YALANSIZ

187 6 2
                                    

Doğrularla yaşayıp kaybetmek, yalanlarla yaşayıp kazanmaktan çok daha onurlu bir davranış. Yalanlarla kendine anlam katmaya çalışan bir insanın kendinden bir sürü şey götürdüğünü fark edememesi kadar acı hiçbir şey yok. Günümüz yaşantısında "güvenmek" eski bir yazıt kadar tarihe gömülmüş, yok olmaya yüz tutmuş bir eylem olmaya doğru gidiyor.

Bu eksikliği kendimiz var edip insanın insana değer vermediği bir yaşantıya doğru sürükleniyoruz. Oysa ki yalan kadar yanlış ve zor bir eylemi bizi toplumda seçilen bir insan olmanın en temsil eden örneği güven duygusunu güvenilir insan kişiliğini unutup yalanı tercih ediyoruz. Dünyayı güzelleştirmek için yaratılan bizler, bulunduğumuz kabı pisletip içinde yaşamaya mecbur olduğumuz halde kendi yaptığımız tüm yanlışları unutup bundan sürekli yakınıp şikayetçi oluyoruz.

İnsan nasıl oluyor da pis bir ortamda bulunup hastalanıyorsa bizde pislettiğimiz dünyada , kendi yaptıklarımızla birer birer temiz ruhlarımızı zehirliyoruz.

Yanlış olan şeyleri insan kendi içinde bilebilir.

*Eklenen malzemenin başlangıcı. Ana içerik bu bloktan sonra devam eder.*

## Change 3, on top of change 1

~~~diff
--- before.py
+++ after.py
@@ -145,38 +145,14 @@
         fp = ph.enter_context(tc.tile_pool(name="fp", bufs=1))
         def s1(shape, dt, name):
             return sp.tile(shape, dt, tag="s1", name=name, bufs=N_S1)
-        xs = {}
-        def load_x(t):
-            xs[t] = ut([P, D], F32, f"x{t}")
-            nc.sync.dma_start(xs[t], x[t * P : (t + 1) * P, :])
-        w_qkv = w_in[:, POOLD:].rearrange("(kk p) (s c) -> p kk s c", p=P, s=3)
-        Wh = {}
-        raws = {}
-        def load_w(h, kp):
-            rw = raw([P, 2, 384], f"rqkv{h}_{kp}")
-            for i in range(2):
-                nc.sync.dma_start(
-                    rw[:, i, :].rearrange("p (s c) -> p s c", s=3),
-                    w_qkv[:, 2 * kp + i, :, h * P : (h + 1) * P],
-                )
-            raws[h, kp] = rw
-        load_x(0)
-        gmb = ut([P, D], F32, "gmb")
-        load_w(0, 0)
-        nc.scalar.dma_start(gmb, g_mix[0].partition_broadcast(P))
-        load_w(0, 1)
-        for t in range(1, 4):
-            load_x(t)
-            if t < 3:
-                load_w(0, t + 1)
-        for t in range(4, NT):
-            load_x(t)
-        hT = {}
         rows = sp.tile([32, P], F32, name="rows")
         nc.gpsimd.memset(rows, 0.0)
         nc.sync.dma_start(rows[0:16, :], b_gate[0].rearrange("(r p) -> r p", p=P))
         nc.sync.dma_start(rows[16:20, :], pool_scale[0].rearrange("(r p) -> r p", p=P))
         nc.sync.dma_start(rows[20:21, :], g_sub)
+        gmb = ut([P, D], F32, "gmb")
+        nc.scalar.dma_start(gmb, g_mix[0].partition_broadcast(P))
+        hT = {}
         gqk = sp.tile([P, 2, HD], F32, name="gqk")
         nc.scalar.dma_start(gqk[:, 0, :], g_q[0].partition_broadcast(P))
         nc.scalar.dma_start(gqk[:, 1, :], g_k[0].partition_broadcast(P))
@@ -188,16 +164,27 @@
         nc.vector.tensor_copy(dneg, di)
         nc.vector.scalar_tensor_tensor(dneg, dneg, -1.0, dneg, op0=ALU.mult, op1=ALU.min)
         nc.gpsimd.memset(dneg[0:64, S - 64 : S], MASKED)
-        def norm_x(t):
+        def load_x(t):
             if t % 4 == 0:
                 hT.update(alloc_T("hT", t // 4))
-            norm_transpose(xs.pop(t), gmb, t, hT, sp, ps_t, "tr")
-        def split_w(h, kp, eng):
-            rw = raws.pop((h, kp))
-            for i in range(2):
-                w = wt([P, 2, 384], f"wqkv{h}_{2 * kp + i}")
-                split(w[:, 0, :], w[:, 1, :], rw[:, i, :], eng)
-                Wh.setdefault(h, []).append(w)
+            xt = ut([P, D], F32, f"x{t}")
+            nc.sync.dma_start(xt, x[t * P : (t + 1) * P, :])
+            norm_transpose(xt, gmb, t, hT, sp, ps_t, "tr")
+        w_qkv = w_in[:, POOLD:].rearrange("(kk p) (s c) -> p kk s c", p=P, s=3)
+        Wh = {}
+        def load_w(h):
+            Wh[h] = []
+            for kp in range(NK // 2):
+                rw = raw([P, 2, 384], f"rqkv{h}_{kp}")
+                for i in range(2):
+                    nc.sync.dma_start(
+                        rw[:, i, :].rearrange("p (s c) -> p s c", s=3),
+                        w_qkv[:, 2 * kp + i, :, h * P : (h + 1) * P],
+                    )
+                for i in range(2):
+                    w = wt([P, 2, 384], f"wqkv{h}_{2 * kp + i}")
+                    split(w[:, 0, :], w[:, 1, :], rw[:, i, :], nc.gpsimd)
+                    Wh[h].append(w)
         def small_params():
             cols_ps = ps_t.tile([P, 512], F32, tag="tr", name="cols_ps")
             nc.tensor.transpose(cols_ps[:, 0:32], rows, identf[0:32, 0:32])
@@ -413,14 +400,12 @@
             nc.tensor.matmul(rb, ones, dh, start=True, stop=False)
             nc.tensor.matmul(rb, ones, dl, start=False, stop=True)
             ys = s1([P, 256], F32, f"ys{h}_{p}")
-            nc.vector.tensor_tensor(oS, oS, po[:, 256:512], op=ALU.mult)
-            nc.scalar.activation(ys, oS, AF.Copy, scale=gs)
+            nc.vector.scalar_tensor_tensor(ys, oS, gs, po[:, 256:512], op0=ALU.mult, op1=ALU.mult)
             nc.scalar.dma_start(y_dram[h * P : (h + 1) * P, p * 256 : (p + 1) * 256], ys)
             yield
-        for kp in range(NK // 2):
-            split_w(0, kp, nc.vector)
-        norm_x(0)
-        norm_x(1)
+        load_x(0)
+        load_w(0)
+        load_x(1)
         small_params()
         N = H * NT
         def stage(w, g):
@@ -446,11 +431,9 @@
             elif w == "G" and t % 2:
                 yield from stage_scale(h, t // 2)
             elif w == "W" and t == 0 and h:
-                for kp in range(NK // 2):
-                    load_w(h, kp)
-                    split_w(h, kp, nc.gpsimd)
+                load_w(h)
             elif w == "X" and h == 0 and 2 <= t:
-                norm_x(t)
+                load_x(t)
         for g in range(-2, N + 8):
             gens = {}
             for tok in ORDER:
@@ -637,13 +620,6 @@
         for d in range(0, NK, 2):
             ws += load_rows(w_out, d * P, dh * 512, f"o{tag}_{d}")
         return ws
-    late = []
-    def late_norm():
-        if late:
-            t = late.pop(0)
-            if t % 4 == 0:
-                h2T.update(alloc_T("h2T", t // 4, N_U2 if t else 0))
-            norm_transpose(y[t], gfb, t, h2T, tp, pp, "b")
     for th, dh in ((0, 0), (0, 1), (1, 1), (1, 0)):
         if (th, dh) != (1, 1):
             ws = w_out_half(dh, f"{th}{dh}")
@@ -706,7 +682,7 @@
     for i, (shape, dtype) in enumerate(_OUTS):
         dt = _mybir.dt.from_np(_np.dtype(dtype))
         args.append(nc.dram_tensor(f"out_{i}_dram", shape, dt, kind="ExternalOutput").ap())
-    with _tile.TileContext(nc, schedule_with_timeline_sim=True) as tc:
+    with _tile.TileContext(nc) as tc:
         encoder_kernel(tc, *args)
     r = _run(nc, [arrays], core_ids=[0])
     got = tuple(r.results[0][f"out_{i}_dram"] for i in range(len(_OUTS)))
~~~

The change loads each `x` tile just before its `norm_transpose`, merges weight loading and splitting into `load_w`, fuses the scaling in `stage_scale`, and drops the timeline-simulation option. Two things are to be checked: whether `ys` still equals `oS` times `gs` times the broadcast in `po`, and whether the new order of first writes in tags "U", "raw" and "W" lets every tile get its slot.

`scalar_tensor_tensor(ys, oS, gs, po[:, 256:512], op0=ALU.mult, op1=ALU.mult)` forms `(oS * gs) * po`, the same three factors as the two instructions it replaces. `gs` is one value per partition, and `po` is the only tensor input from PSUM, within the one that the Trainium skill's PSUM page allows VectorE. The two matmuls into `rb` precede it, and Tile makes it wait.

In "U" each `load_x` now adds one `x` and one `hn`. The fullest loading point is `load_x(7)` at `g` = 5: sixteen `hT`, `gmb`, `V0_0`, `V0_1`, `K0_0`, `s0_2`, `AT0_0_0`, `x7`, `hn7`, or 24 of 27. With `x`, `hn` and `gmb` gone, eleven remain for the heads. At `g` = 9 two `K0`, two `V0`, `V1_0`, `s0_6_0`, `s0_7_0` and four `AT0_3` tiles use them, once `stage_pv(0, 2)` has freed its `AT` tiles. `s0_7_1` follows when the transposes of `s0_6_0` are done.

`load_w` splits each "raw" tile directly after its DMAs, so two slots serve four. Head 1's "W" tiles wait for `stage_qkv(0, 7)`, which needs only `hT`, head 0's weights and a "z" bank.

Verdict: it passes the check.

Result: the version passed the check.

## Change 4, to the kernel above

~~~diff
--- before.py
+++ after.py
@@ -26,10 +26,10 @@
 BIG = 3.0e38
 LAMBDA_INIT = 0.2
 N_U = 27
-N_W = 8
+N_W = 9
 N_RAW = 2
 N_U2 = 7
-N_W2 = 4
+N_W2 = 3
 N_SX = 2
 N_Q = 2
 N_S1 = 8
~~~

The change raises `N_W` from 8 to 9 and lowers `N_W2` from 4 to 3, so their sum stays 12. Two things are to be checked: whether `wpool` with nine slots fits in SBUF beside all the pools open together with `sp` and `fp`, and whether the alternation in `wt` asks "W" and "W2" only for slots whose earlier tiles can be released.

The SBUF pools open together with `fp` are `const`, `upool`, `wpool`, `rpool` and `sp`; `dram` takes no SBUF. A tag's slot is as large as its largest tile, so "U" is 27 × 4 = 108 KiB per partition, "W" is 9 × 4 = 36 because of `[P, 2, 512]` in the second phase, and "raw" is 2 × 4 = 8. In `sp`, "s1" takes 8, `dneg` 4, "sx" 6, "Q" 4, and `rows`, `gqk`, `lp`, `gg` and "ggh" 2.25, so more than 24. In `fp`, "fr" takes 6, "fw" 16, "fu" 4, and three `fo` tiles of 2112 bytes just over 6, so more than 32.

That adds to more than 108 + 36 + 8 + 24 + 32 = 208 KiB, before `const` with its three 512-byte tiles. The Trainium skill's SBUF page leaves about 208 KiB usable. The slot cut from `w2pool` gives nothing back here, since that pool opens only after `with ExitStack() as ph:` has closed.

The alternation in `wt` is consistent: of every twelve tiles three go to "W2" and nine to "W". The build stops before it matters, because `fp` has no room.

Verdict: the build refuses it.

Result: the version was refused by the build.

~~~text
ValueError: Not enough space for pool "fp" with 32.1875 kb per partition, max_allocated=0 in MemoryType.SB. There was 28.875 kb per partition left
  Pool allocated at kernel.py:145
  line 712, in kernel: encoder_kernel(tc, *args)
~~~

Ayırt edebilir, doğruyu seçip çıkarabilir. Bazı kişiler yalanı iyilik için yaptıklarını sansalar da daha çok aşağı süründüklerini fark etmeleri pek bir zaman almaz.

Ne demişler yalan yalanı doğurur diye. Akıllanmak için hiçbir nasihat etki halinde değil. İlla bir bela aranıp düşünce, yanlışın kötü olduğunu fark eder haldeyiz. Öğrenmek, ders almak yanlışı da doğruyla seçebilecek bir dünya gene insan olarak adlandırılmış en asil varlığın elinde.

Hükmedebildiğimiz tek organın beyin olması bize verilen en büyük hediyelerden bir tanesi. Nasıl kusursuz bir bedenin sahibiysek, kusursuz bir dünyada yaşayabilmekte gene bizim elimizde.